Hi,
I have converted my sorted aligned BAM file (paired-end short reads aligned to reference) to a consensus fasta file using the smalls mpileup, vcfutils and smalls seqtk pipeline, but I have some non standard nucleotides (i.e. not A,C,G,T) in my fasta file. I assume that these are artifacts of the BAM file. For instance, I have normal nucleotide sequence, and then I'll have a 'W', or a 'K'. Are these following the IUB/IUPAC nomenclature, or are they something different?
Thanks
I actually wonder if those were inserted downstream of the BAM file, likely by vcfutils or seqtk. In order to have IUPAC codes in a BAM file either (1) the original read had to contain that code of (2) the aligner had to produce it. Both of those seem unlikely.
Very good point, thank you. I'll investigate the conversion process.

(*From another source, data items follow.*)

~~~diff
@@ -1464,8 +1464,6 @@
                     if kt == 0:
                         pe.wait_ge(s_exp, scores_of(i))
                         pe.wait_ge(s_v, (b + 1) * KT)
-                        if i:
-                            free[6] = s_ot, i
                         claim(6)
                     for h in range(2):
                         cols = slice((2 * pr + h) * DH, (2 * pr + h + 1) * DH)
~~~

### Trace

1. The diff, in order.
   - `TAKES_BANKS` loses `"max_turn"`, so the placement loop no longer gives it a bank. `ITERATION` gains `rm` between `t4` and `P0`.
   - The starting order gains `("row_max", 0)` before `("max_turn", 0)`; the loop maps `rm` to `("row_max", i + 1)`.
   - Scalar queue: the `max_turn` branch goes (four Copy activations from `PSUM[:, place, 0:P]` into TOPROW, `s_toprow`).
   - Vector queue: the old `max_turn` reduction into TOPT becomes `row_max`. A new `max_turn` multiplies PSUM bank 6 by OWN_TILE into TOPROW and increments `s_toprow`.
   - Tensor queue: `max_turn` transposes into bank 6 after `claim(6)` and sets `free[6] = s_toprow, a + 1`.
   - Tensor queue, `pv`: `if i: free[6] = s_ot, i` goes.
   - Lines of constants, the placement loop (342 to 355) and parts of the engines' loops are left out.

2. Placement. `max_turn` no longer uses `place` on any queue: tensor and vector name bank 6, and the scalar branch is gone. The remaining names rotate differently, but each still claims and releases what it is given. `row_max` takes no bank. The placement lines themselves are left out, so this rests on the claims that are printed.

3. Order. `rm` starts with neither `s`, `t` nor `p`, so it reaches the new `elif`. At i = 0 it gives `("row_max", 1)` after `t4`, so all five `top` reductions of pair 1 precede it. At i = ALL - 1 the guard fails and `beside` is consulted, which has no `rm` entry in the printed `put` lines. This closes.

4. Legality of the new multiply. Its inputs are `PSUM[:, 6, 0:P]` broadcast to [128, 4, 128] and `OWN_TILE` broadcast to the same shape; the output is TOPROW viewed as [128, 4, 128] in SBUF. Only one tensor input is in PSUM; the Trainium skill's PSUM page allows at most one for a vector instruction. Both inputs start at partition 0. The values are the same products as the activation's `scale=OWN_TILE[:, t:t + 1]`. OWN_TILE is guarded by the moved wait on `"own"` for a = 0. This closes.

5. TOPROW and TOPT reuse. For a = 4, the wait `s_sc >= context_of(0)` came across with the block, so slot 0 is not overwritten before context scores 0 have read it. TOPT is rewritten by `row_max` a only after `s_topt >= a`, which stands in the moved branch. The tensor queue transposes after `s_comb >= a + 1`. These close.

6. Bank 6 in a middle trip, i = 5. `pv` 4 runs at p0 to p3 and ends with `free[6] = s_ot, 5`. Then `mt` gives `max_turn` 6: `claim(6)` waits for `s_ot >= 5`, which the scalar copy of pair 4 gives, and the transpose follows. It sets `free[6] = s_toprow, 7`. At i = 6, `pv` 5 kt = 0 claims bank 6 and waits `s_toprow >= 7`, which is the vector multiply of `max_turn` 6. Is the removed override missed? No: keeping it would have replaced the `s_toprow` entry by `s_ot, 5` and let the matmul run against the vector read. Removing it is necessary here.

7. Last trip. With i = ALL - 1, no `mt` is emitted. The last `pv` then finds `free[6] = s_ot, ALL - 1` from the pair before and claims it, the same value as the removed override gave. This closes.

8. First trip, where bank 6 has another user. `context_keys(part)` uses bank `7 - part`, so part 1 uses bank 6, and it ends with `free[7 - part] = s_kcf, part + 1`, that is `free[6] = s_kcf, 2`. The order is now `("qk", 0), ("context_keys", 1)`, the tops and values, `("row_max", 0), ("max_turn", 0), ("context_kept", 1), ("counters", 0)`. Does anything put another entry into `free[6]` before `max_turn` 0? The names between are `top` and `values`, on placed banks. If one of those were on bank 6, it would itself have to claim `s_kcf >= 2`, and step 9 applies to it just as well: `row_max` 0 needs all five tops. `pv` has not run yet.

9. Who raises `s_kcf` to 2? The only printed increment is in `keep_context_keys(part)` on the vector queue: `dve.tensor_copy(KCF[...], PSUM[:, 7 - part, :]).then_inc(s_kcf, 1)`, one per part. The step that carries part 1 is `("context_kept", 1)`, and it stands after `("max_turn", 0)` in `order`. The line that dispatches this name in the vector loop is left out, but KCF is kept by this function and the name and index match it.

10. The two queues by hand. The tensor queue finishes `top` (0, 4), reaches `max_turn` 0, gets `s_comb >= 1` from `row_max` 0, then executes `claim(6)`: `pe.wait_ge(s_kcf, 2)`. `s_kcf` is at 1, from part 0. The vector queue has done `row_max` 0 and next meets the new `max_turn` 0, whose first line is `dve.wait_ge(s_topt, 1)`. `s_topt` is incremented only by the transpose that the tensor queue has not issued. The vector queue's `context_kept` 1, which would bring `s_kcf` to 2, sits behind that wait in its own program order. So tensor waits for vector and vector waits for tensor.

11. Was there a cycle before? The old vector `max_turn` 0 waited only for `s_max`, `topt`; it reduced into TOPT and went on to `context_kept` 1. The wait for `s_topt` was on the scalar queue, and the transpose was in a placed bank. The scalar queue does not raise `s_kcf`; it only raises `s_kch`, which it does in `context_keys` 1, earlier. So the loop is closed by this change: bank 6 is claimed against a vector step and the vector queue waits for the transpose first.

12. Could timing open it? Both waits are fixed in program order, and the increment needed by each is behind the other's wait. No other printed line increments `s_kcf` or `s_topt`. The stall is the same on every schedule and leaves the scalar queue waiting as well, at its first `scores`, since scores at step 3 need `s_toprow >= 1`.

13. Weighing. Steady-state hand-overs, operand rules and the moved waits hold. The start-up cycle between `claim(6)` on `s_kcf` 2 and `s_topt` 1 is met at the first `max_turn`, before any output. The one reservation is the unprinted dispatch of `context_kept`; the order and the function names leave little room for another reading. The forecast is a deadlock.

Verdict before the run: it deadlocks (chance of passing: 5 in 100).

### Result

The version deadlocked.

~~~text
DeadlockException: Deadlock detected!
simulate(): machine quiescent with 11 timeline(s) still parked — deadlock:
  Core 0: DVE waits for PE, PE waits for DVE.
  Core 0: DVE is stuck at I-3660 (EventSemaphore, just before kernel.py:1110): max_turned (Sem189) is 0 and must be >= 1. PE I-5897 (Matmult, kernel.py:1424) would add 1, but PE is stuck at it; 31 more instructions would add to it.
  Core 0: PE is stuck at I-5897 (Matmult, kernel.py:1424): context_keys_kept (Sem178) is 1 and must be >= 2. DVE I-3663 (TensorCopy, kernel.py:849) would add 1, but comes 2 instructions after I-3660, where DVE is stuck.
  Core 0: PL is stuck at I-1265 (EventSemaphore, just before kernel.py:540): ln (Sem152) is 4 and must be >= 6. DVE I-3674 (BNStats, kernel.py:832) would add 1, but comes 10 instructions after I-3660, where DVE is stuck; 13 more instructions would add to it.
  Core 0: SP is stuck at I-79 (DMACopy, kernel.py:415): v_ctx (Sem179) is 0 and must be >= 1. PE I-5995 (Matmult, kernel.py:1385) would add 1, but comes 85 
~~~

It seems it happens in the conversion of the BAM to the fastq. I guess this could be due to SNPs/ploidy and it can't decide what the consensus nucleotide is.
It looks like vcfutils is adding the IUPAC codes then: Questions Regarding Consensus Sequence Calling With Samtools / Bcftools / Vcfutils.Pl
That is incredibly handy, thanks for posting that link!
No problem, you eliminated the other likely possibility!